Some additional plots I thought of to explore these questions and others are below:
plt.figure(figsize=(4,3))
sns.scatterplot(data=df,
x=df['duration_minutes_drives'].mask(df['duration_minutes_drives']>2000),
y=df['driven_km_drives'].mask(df['duration_minutes_drives']>2000))
<matplotlib.axes._subplots.AxesSubplot at 0x7fd7802d1a90>
plt.figure(figsize=(10,6))
sns.scatterplot(data=df,
x='activity_days',
y='driven_km_drives')
<matplotlib.axes._subplots.AxesSubplot at 0x7fd780c50d90>
Task 4b. Conclusion
Key Learnings and Obvervations
- Most of the distributions were right tail skewed distributions, but some normal distributions of others. Normal driving habits (drive distance and drive times) are generally in shorter ranges tend to go together.
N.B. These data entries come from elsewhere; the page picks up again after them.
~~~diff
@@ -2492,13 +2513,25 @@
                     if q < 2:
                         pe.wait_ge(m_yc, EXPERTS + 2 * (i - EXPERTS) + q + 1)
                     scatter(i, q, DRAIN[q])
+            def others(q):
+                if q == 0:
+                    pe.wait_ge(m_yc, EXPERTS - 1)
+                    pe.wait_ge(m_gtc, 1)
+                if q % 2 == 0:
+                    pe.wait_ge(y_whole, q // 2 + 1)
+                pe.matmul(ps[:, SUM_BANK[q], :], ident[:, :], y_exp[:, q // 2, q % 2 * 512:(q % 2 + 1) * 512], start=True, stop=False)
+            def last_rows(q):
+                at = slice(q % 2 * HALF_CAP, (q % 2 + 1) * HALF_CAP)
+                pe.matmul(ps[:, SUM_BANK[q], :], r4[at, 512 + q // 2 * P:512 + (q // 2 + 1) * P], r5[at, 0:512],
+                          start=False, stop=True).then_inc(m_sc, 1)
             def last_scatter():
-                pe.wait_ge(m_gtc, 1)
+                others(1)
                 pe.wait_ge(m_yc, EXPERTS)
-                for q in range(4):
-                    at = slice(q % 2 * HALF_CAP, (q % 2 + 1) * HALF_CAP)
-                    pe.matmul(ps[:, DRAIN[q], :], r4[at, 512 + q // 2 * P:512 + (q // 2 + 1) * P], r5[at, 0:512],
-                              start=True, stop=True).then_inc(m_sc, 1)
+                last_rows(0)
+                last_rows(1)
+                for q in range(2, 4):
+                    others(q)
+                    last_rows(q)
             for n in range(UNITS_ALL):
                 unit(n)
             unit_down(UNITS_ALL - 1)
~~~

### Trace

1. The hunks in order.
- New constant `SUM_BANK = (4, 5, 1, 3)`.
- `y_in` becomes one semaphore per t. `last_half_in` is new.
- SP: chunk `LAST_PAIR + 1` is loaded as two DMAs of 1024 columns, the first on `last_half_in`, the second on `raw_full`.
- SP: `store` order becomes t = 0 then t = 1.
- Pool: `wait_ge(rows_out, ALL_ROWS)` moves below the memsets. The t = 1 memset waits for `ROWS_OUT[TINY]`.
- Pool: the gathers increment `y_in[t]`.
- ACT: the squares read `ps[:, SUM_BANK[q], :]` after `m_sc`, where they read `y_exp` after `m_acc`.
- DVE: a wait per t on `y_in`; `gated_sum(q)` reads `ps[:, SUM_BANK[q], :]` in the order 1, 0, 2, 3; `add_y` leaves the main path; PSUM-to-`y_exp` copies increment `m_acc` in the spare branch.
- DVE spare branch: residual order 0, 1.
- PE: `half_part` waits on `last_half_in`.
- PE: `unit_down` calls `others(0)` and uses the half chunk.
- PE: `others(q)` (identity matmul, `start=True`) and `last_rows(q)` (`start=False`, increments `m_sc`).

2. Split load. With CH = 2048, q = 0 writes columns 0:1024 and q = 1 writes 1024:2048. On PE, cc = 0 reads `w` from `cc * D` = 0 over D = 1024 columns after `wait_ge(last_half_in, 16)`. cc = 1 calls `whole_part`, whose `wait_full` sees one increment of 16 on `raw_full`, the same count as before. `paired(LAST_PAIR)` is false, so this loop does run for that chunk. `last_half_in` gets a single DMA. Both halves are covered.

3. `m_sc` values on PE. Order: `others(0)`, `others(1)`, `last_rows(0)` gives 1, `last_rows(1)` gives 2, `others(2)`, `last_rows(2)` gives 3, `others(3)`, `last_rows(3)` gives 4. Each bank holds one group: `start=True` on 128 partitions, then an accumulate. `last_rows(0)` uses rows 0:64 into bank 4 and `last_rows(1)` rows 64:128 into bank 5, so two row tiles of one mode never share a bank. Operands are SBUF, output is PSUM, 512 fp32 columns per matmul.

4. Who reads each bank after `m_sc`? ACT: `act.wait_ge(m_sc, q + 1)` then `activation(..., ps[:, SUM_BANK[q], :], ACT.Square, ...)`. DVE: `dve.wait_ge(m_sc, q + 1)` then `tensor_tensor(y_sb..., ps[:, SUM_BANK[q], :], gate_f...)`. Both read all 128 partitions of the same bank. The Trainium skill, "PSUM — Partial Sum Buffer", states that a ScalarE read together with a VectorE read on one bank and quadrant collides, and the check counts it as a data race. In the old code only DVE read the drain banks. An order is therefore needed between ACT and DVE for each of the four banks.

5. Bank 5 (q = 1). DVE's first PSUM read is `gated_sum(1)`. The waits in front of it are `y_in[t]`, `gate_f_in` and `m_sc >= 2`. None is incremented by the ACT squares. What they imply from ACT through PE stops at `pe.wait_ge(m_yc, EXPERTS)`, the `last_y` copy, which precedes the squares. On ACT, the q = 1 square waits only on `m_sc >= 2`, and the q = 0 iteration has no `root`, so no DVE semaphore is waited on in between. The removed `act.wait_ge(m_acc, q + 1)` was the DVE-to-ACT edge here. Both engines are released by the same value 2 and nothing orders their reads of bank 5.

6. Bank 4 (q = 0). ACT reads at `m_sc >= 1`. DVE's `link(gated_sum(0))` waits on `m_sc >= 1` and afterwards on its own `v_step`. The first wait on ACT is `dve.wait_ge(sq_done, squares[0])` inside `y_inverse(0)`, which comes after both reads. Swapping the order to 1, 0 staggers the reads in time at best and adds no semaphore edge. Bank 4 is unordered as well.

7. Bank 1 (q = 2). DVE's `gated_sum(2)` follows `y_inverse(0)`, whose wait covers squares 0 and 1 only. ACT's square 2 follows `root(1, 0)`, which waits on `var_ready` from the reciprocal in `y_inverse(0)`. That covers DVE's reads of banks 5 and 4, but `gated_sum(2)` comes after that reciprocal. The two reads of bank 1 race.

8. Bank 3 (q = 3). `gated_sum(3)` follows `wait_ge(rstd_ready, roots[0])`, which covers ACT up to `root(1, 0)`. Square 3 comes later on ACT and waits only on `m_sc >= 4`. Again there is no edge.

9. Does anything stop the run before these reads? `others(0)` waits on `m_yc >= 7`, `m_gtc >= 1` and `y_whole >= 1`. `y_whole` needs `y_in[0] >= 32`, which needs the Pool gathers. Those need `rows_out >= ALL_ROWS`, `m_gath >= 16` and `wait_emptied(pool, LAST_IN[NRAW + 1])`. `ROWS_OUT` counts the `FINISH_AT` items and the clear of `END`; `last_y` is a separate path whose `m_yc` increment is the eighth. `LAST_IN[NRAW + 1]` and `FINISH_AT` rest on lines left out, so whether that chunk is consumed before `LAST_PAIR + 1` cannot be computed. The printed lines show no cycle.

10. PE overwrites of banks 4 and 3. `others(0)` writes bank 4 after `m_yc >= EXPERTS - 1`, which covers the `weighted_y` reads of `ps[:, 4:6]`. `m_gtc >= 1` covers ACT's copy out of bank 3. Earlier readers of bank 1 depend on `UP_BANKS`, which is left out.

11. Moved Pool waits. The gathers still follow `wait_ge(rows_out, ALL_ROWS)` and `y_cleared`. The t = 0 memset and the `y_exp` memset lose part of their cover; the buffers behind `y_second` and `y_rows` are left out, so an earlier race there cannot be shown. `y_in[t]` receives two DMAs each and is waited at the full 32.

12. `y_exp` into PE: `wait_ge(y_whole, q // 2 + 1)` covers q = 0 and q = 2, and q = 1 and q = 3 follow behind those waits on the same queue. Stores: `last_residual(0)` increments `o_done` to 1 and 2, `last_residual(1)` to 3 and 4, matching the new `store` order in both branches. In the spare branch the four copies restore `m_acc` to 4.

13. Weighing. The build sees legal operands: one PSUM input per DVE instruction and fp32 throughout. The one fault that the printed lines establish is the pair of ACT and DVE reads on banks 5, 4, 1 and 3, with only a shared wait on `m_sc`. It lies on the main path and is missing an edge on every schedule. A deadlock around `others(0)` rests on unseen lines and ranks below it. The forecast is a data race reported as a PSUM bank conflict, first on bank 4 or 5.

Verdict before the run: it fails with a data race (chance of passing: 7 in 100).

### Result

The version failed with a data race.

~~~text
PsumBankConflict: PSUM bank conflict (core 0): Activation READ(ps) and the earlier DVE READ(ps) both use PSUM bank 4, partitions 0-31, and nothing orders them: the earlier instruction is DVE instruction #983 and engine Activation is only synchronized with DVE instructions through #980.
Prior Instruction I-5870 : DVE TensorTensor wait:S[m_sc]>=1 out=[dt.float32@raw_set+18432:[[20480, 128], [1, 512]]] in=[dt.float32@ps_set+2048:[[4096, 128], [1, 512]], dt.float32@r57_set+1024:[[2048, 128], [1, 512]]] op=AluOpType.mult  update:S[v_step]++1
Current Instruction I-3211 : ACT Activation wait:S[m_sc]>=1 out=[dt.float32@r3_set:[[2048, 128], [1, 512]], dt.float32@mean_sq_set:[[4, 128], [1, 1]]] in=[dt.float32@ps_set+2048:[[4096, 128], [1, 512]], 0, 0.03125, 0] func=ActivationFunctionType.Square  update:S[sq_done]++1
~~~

- The large amount of outliers and scatter plots indicate a major problem with this dataset.
- Much of what I found in this EDA raised more questions than answered.
- 18% of users churned and 82% were retained.
- Fewer driving days correlated with increased user churn. Longer drives also tended to correlate with increased churn.
- This dataset has about an equal representation among all tenure lengths due to the histogram of “n_days_after_onboarding” being a normal distribution.